**Work item**. Taking the records line by line, how many lines contain the word "beyond"? Answer with the number only.

Dataset extract below:

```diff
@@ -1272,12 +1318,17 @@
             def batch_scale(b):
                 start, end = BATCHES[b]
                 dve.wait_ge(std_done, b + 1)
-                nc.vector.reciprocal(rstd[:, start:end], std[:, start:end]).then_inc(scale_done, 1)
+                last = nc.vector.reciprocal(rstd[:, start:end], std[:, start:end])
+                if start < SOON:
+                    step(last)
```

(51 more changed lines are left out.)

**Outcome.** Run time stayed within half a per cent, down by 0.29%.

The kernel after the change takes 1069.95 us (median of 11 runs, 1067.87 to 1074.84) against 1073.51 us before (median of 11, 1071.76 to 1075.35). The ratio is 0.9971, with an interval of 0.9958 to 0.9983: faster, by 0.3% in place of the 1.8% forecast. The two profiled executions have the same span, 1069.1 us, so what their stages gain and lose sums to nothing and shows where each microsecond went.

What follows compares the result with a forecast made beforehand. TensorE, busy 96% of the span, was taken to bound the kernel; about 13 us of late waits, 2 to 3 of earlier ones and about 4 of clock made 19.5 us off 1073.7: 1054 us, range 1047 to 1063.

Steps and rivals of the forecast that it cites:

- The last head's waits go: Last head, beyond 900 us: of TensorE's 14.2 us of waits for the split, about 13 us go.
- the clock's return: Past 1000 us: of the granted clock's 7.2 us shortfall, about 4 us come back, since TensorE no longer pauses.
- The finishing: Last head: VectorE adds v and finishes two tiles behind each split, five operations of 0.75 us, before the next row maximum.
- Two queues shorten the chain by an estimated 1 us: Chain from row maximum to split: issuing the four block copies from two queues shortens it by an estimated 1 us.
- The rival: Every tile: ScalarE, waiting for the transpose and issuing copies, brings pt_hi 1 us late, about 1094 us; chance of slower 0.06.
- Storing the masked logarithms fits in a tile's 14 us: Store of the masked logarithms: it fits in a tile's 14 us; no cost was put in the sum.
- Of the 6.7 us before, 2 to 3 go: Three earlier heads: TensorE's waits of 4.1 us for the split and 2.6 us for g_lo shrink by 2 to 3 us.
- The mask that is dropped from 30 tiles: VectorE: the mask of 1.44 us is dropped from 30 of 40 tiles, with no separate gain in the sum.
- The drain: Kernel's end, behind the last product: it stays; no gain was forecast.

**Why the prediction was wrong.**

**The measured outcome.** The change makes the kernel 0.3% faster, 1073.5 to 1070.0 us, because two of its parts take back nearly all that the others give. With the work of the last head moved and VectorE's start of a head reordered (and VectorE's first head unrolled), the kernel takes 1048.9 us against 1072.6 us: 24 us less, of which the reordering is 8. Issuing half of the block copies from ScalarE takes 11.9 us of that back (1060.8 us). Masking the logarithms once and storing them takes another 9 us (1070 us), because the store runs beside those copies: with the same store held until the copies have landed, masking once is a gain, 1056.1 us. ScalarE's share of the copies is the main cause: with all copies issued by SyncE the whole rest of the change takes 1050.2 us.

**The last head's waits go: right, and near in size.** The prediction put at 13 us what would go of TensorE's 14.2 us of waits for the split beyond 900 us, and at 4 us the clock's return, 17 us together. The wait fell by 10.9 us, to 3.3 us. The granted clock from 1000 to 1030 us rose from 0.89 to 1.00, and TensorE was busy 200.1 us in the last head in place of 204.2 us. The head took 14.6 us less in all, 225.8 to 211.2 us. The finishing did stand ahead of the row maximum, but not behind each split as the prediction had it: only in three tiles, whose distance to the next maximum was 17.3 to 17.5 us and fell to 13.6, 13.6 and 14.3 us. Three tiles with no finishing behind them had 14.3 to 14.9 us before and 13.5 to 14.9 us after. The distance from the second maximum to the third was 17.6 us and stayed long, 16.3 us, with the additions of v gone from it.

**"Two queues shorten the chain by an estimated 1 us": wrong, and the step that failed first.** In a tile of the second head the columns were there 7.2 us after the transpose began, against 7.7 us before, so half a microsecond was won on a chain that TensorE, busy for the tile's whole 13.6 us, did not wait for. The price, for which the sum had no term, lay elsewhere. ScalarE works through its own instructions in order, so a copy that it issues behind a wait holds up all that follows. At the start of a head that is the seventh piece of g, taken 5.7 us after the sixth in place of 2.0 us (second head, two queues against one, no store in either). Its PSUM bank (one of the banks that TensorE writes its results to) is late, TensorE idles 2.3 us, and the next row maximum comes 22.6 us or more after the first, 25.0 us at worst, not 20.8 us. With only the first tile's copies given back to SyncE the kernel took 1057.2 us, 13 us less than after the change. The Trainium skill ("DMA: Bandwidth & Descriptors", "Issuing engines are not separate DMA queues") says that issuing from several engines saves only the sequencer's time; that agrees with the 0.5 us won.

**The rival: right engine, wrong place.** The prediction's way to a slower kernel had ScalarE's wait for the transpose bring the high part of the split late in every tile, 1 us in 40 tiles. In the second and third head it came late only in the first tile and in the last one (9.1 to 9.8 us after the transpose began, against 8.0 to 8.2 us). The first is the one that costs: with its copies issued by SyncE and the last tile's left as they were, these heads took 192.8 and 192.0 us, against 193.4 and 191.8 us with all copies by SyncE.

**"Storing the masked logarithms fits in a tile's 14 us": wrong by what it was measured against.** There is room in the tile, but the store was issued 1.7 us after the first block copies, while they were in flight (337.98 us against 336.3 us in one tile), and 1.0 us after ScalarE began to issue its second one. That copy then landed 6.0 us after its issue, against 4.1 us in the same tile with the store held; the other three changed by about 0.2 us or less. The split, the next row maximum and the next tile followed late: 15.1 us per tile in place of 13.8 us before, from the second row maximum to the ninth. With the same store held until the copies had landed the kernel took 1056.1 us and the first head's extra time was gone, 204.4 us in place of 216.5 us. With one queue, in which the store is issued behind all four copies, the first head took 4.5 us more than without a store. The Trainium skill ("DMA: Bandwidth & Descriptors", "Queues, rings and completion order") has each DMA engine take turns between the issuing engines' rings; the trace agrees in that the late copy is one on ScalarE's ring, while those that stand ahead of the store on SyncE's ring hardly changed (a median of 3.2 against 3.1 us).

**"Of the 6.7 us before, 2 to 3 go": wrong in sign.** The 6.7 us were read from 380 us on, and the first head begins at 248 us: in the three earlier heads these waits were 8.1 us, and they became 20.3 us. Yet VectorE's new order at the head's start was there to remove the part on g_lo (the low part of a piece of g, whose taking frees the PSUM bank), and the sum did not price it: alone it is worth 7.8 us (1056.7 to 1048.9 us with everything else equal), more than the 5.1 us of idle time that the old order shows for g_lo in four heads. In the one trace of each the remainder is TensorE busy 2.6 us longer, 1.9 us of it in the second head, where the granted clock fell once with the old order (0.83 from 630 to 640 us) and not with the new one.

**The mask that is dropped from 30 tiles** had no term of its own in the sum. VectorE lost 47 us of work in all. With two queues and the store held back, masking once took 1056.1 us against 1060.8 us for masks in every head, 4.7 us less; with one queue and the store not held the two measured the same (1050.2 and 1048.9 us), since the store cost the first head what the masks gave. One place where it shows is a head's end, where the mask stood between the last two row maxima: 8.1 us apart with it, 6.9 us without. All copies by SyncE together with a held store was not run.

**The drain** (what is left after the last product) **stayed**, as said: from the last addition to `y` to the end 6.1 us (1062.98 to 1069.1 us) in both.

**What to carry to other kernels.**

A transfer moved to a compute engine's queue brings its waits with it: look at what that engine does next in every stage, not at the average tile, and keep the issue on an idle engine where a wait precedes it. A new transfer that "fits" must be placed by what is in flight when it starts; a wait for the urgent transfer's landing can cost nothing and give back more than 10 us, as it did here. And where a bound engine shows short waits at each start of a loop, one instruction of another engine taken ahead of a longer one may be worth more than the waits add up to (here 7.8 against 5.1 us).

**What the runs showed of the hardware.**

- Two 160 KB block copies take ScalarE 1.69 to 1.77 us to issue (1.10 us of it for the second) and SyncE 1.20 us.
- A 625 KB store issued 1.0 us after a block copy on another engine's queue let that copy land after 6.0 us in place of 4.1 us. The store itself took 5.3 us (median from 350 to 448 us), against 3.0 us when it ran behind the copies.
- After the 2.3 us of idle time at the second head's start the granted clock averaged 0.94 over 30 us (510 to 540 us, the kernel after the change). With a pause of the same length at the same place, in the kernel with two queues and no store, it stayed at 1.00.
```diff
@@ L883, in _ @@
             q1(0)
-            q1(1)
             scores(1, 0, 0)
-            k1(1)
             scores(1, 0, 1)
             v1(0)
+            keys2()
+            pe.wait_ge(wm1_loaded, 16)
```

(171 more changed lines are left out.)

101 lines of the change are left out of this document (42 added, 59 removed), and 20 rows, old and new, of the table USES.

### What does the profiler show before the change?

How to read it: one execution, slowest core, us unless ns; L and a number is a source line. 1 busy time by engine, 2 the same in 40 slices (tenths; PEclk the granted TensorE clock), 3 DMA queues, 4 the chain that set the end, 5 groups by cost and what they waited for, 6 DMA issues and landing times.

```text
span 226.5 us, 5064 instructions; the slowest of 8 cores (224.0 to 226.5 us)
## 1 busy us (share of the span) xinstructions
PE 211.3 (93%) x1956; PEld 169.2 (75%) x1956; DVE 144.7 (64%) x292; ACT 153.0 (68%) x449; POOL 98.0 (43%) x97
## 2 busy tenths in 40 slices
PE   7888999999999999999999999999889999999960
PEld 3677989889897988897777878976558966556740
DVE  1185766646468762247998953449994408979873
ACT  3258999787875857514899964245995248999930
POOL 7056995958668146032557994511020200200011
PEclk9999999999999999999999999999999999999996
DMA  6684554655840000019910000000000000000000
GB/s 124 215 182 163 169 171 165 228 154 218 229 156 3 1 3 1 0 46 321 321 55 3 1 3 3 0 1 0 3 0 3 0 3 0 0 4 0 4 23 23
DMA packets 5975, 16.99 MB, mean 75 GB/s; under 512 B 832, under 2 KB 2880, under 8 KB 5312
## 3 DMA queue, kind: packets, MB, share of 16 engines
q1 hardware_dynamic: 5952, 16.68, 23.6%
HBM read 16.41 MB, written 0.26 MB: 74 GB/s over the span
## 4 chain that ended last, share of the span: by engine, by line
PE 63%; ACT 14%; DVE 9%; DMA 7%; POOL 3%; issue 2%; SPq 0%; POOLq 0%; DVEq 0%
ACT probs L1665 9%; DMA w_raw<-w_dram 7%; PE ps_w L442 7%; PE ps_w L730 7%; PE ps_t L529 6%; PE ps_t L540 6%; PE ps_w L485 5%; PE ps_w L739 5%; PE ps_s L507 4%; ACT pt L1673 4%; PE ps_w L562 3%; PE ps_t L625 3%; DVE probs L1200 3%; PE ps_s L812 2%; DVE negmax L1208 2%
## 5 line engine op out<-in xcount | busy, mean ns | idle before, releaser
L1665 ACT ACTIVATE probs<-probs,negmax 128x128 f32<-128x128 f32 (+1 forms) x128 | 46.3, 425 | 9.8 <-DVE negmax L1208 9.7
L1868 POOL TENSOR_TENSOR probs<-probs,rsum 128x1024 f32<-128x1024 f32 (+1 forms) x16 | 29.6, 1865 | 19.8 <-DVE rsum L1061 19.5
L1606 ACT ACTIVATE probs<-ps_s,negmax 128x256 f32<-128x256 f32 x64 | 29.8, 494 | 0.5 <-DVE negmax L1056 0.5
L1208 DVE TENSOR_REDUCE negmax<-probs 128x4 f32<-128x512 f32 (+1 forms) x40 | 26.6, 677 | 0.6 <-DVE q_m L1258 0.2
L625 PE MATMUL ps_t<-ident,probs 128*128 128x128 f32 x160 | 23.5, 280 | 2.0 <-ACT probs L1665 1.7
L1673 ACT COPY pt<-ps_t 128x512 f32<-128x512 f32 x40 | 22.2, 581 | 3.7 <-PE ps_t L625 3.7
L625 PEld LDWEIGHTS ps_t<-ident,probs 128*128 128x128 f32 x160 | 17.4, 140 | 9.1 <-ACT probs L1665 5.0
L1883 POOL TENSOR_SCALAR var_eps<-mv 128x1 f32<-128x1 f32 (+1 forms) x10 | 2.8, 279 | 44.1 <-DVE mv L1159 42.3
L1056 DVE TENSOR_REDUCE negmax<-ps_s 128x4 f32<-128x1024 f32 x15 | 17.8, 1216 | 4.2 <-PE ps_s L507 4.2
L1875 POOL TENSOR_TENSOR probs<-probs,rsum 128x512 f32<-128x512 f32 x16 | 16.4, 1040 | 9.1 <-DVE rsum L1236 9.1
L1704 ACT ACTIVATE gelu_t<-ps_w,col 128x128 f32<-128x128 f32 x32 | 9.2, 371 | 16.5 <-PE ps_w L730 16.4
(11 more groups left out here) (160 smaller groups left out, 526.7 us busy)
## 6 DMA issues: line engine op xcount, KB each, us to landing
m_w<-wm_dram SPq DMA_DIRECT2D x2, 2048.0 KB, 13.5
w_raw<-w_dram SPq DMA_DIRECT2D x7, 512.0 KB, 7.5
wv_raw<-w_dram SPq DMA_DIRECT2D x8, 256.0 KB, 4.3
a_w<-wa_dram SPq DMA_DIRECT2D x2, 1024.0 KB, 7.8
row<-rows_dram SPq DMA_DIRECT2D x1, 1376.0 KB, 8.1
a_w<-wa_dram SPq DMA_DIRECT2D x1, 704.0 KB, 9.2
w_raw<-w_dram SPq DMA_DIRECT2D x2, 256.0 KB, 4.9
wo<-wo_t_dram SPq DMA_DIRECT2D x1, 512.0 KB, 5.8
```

End of Dataset extract.

**Response**. 2